Great art isn’t limited to the white cube. This June, compelling works are spilling into the streets, halls, and department stores of Basel. From immersive simulations to megalithic marble sculptures, we spotlight standout works in Parcours and Unlimited that push the limits of space, scale, and imagination.

Nicola Turner, Danse Macabre, 2025
Presented by Annely Juda Fine Art (London) in Unlimited

Don’t worry, that looming creature hanging above Hall 1:0 won’t bite. Danse Macabre by Nicola Turner is a twisting, larger-than-life sculpture made from a mass of salvaged horsehair and raw wool sourced from the area around her studio in Bath, UK. Suspended from the ceiling, each strand twists and sags to evoke a body in motion or decay. The work takes its name from a 15th-century mural once painted on the walls of Basel. The controversial painting, which represented death as a social equalizer, especially during plagues, was torn down in 1805 by locals who declared it scandalous.

Daniel Dewar & Grégory Gicquel, Stone triptych with snails, body fragments and sewing machine, 2025
Presented by Antenna Space (Shanghai) and Jan Kaps (Cologne) in collaboration with Loevenbruck (Paris) in Unlimited

Three megalithic pink marble sculptures rise like oversized fossils or relics of a distant future. Out of surfaces hand-carved from Rosa Aurora marble emerge textured forms suggesting brains, torsos, and a sewing machine. British-French artist duo Dewar and Gicquel have long been committed to traditional craft, particularly methods considered redundant in modern times. Citing references such as Japanese netsuke and post-industrial debris, this latest project explores the connection between manual labor and material culture.

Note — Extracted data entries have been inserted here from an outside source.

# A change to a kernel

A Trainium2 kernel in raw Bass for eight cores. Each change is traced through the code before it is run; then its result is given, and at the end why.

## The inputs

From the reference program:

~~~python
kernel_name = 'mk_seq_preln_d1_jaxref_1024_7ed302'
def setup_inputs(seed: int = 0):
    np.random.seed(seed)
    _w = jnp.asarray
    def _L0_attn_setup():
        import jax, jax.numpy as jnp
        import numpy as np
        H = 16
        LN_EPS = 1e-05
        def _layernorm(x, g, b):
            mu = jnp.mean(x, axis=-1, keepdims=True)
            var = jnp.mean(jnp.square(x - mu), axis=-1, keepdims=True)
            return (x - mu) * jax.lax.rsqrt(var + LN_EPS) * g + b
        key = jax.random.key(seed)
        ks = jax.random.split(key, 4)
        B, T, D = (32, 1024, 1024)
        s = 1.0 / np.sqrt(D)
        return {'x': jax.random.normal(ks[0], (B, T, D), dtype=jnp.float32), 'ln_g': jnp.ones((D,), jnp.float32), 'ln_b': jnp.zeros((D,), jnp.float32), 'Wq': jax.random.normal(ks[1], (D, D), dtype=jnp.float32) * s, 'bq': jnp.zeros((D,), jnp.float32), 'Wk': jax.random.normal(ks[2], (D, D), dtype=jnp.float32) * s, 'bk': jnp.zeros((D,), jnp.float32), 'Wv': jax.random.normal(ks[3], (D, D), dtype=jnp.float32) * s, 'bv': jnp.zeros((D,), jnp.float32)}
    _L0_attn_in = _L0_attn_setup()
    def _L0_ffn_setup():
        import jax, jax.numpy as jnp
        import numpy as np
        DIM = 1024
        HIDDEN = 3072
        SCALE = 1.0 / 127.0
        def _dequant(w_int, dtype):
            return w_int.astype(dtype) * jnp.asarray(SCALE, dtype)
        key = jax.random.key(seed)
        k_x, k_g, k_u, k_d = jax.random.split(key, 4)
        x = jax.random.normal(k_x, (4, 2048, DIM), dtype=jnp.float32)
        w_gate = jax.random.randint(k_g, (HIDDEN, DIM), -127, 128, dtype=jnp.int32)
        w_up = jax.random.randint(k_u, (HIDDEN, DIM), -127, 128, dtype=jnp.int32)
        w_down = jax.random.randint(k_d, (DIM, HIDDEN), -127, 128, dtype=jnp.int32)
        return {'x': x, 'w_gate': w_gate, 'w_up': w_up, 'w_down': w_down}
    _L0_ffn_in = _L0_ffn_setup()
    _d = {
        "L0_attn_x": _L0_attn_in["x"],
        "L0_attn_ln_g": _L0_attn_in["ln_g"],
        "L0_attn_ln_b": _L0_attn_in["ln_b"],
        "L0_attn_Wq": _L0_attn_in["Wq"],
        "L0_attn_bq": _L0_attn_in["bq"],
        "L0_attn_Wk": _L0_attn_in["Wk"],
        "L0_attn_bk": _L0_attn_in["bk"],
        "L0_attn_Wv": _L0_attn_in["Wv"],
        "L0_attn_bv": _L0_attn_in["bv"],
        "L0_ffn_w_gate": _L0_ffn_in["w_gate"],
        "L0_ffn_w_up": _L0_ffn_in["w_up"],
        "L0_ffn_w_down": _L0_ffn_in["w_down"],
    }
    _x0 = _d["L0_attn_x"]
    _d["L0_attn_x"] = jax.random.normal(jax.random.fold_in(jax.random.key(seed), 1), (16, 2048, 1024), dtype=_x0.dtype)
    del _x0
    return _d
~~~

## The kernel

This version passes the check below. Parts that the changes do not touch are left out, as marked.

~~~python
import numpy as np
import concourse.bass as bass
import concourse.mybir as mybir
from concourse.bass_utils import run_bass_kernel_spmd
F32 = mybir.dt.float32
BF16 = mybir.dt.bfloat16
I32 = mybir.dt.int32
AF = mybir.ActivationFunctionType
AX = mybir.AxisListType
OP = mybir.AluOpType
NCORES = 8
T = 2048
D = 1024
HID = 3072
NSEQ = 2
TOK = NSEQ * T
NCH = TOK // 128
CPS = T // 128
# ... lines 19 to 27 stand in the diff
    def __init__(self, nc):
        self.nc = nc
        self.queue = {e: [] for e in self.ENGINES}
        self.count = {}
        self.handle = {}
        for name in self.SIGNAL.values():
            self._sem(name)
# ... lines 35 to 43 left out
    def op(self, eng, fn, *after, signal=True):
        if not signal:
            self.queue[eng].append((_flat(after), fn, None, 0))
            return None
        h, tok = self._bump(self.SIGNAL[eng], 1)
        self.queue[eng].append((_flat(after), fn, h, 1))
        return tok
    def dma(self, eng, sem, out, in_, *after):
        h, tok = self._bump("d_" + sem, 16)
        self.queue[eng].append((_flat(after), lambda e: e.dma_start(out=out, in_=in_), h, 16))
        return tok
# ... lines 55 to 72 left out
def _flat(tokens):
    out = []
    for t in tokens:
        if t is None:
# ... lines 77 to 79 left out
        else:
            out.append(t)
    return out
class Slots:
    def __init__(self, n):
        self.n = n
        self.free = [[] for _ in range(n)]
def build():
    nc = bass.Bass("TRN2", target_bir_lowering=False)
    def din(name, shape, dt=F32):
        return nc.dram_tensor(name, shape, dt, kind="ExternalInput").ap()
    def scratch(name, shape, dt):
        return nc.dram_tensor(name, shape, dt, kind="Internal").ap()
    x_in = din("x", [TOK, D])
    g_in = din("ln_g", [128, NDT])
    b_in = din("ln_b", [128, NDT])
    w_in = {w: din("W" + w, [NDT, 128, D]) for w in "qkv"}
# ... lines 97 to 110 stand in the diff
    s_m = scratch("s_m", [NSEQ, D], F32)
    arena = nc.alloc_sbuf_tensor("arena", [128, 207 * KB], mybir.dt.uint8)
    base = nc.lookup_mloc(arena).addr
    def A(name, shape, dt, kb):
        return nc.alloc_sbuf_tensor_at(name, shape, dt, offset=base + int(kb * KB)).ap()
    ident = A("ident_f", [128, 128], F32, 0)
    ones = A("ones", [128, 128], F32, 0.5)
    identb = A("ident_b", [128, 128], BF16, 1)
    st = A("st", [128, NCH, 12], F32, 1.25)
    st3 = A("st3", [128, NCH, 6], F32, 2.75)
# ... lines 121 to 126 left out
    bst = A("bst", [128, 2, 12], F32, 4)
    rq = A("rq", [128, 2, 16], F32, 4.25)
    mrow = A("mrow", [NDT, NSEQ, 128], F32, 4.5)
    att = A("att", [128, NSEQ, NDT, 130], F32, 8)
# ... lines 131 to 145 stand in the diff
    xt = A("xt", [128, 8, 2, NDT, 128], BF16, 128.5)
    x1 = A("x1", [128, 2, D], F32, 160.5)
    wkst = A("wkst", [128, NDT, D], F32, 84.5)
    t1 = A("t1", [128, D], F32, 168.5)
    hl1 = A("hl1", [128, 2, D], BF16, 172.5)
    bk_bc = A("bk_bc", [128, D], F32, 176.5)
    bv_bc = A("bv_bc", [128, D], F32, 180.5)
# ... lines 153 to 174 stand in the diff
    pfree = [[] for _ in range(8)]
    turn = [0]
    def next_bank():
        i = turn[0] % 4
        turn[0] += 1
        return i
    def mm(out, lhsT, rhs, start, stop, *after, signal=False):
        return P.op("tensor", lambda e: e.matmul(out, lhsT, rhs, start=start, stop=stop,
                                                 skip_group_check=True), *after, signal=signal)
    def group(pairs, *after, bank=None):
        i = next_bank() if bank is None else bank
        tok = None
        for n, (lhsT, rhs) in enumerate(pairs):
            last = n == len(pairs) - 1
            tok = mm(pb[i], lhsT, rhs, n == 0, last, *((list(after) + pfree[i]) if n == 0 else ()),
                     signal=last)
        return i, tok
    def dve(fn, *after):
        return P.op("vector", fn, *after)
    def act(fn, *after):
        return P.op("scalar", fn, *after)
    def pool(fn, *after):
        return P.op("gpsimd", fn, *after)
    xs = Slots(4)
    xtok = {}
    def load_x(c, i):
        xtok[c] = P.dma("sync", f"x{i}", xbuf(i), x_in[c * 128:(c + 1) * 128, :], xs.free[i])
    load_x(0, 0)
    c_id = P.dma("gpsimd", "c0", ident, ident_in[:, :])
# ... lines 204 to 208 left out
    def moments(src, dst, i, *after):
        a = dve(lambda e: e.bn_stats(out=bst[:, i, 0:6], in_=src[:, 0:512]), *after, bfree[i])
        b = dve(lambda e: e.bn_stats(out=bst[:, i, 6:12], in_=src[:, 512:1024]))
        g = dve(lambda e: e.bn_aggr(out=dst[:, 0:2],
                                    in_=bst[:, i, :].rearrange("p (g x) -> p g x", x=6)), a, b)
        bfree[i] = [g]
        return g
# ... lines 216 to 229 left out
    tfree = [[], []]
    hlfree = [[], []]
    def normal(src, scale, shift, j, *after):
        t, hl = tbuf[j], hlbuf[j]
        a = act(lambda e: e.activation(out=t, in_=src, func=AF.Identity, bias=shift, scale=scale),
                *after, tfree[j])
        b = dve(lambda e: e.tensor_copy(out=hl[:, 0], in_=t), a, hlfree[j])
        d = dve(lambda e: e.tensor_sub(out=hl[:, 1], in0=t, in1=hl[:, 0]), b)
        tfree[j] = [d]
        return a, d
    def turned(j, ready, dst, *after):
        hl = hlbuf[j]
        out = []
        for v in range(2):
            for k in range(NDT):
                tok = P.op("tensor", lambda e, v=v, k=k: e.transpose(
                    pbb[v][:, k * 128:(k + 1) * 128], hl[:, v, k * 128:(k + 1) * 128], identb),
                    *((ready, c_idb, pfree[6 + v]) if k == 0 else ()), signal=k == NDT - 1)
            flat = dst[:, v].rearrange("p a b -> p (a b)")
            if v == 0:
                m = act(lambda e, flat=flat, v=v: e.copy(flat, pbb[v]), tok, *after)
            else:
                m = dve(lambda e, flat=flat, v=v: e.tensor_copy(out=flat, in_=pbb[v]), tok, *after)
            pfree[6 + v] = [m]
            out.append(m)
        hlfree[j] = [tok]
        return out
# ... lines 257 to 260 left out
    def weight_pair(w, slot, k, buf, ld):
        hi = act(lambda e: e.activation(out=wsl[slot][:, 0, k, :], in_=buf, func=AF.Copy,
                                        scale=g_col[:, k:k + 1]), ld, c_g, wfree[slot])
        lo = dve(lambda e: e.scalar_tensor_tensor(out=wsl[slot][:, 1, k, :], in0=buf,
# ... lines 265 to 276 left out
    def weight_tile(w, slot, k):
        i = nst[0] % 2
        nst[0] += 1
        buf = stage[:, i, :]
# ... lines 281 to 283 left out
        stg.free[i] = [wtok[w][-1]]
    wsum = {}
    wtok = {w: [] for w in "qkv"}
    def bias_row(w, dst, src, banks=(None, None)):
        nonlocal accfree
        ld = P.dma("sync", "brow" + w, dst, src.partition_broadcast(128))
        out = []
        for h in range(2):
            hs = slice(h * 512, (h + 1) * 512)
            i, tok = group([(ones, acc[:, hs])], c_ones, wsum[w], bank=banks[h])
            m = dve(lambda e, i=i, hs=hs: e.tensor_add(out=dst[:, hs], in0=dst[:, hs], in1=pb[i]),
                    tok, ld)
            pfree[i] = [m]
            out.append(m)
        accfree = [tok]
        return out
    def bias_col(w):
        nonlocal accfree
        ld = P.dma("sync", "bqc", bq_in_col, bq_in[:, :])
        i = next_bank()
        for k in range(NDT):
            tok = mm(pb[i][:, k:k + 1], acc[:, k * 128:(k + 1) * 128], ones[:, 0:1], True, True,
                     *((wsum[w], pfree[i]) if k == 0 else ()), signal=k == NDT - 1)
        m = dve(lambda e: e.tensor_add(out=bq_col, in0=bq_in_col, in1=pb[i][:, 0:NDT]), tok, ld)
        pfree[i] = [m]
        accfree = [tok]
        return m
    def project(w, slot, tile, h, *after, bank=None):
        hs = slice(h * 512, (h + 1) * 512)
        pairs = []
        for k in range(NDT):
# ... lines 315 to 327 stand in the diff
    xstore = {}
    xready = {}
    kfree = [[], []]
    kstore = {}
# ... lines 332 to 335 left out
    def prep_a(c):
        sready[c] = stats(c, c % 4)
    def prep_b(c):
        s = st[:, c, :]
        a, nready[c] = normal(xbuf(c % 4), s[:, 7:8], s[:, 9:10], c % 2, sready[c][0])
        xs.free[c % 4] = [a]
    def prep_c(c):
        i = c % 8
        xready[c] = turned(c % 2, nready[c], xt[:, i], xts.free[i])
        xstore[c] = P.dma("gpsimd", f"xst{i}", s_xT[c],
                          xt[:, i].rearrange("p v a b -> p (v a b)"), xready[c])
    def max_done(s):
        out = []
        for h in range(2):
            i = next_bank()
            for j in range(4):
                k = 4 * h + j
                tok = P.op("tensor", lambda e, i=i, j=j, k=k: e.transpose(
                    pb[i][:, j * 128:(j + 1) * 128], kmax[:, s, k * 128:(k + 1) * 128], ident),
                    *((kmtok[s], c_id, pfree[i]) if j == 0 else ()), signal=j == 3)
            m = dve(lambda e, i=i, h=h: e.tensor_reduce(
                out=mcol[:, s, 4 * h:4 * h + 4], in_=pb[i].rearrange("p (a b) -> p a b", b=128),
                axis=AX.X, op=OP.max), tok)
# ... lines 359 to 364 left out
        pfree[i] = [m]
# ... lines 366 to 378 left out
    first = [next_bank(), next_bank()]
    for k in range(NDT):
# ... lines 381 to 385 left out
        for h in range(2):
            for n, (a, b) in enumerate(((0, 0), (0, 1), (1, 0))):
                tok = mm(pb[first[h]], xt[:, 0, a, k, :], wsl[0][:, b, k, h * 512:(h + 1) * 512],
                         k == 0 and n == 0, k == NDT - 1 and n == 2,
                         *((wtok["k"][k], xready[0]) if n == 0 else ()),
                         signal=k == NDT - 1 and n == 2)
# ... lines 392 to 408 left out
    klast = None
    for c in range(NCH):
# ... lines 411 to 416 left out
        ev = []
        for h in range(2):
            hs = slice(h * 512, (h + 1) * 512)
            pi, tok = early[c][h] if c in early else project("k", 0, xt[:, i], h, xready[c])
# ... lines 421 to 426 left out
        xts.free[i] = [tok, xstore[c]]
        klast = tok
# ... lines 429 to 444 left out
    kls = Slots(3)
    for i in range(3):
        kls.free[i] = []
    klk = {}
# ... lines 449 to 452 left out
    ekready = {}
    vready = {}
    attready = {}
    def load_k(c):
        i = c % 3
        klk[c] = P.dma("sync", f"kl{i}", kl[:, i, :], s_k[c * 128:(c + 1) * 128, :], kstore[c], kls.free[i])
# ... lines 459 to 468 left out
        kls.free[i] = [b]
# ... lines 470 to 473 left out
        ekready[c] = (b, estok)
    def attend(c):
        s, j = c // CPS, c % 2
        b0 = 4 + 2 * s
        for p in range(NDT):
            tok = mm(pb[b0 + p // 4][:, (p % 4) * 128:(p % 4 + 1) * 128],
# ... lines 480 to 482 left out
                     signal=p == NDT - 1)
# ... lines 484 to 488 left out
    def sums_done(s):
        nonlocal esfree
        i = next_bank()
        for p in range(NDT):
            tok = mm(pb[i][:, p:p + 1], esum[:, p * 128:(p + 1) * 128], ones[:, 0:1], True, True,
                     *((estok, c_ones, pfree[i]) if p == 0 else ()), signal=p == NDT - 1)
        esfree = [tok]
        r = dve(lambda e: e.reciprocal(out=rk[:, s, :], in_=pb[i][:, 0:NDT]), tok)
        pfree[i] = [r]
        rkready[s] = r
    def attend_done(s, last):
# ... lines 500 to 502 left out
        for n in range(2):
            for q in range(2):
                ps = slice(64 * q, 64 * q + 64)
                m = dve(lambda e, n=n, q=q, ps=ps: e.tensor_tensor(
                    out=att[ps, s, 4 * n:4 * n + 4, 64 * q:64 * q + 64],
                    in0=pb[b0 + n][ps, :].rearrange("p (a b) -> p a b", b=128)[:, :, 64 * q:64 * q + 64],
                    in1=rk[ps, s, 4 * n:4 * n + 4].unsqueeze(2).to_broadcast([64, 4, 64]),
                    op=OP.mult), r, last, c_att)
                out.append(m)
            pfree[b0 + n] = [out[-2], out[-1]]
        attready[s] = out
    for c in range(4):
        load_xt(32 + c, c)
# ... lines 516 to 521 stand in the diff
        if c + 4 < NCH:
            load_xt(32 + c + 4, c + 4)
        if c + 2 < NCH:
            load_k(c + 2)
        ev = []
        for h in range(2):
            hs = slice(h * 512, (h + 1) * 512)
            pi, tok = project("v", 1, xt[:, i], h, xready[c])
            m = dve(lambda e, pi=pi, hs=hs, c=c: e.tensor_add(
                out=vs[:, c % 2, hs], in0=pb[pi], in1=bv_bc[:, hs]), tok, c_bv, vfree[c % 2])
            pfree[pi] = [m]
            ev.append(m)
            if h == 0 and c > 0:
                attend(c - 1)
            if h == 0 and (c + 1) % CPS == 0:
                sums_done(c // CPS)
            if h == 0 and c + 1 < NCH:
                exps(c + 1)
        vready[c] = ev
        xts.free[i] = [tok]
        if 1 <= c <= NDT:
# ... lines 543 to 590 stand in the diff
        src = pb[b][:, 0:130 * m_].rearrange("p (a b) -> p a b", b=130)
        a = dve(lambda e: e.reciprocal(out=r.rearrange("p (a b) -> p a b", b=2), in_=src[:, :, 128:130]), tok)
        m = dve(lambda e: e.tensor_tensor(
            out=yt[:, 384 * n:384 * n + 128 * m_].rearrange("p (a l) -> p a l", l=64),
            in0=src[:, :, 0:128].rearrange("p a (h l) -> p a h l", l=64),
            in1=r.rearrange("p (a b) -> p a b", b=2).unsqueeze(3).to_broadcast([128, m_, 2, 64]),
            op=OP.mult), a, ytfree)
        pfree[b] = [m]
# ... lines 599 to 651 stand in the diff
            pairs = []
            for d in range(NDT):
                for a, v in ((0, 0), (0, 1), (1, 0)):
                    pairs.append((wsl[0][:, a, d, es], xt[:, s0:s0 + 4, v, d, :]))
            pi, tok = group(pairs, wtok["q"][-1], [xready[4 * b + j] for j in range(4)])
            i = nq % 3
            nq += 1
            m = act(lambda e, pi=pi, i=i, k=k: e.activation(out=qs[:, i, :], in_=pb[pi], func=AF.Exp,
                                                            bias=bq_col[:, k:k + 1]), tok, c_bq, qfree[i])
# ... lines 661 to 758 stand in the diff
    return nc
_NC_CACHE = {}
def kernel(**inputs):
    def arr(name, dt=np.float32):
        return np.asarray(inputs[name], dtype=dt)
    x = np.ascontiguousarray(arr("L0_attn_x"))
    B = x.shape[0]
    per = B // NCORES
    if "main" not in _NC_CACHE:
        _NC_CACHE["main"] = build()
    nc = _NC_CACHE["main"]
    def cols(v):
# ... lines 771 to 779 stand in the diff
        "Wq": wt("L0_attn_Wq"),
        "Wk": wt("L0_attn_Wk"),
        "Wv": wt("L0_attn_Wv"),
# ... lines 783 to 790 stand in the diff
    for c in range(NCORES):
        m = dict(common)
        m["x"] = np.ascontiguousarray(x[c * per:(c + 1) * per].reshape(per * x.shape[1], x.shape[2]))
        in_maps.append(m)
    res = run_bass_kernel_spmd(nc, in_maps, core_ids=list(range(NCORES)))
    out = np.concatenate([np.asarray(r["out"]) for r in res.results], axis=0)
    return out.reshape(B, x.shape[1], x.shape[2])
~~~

Ayan Farah, Desert Seeds, 2025
Presented by Kadel Willborn (Düsseldorf) and Galerie Nordenhake (Berlin, Mexico City, Stockholm) in Unlimited

Ayan Farah’s monumental wall work Desert Seeds is landscape painting made with the land itself. Stretching over 12 meters in length, the earth-toned work is comprised of natural materials deeply personal to the artist. First, clay from the Sanaag region of Somalia – where Farah’s parents were born – and second, cloud-seeded water from the UAE, where she spent part of her childhood. Onto this naturally dyed fabric, Farah embroiders images of extinct desert flora. Labor-intensive and materially exacting, the work is a tactile meditation on nature and artifice, personal history and displacement.

Su Meng-Hung, Desolate Landscape on the Golden Screens, 2025
Presented by Tina Keng Gallery (Taipei) in Unlimited

We might typically think of traditional Chinese screens being used to divide a space, but Taiwanese artist Su Meng-Hung’s Desolate Landscape on the Golden Screens transforms them into a lush, destabilizing stage. In this installation, eight ebony lacquer screens are arranged for visitors to stroll around. Each one has been painted on both sides with flowers, birds, and sensual imagery drawn from classical Chinese texts such as the 17th-century painting technique book Manual of the Mustard Seed Garden, 18th-century masterpiece Dream of the Red Chamber, and the 16th-century erotic classic The Golden Lotus. With a style that blends Eastern motifs with Western abstraction, the double-sided installation explores dualities of the sacred and profane, public and private, fantasy and control.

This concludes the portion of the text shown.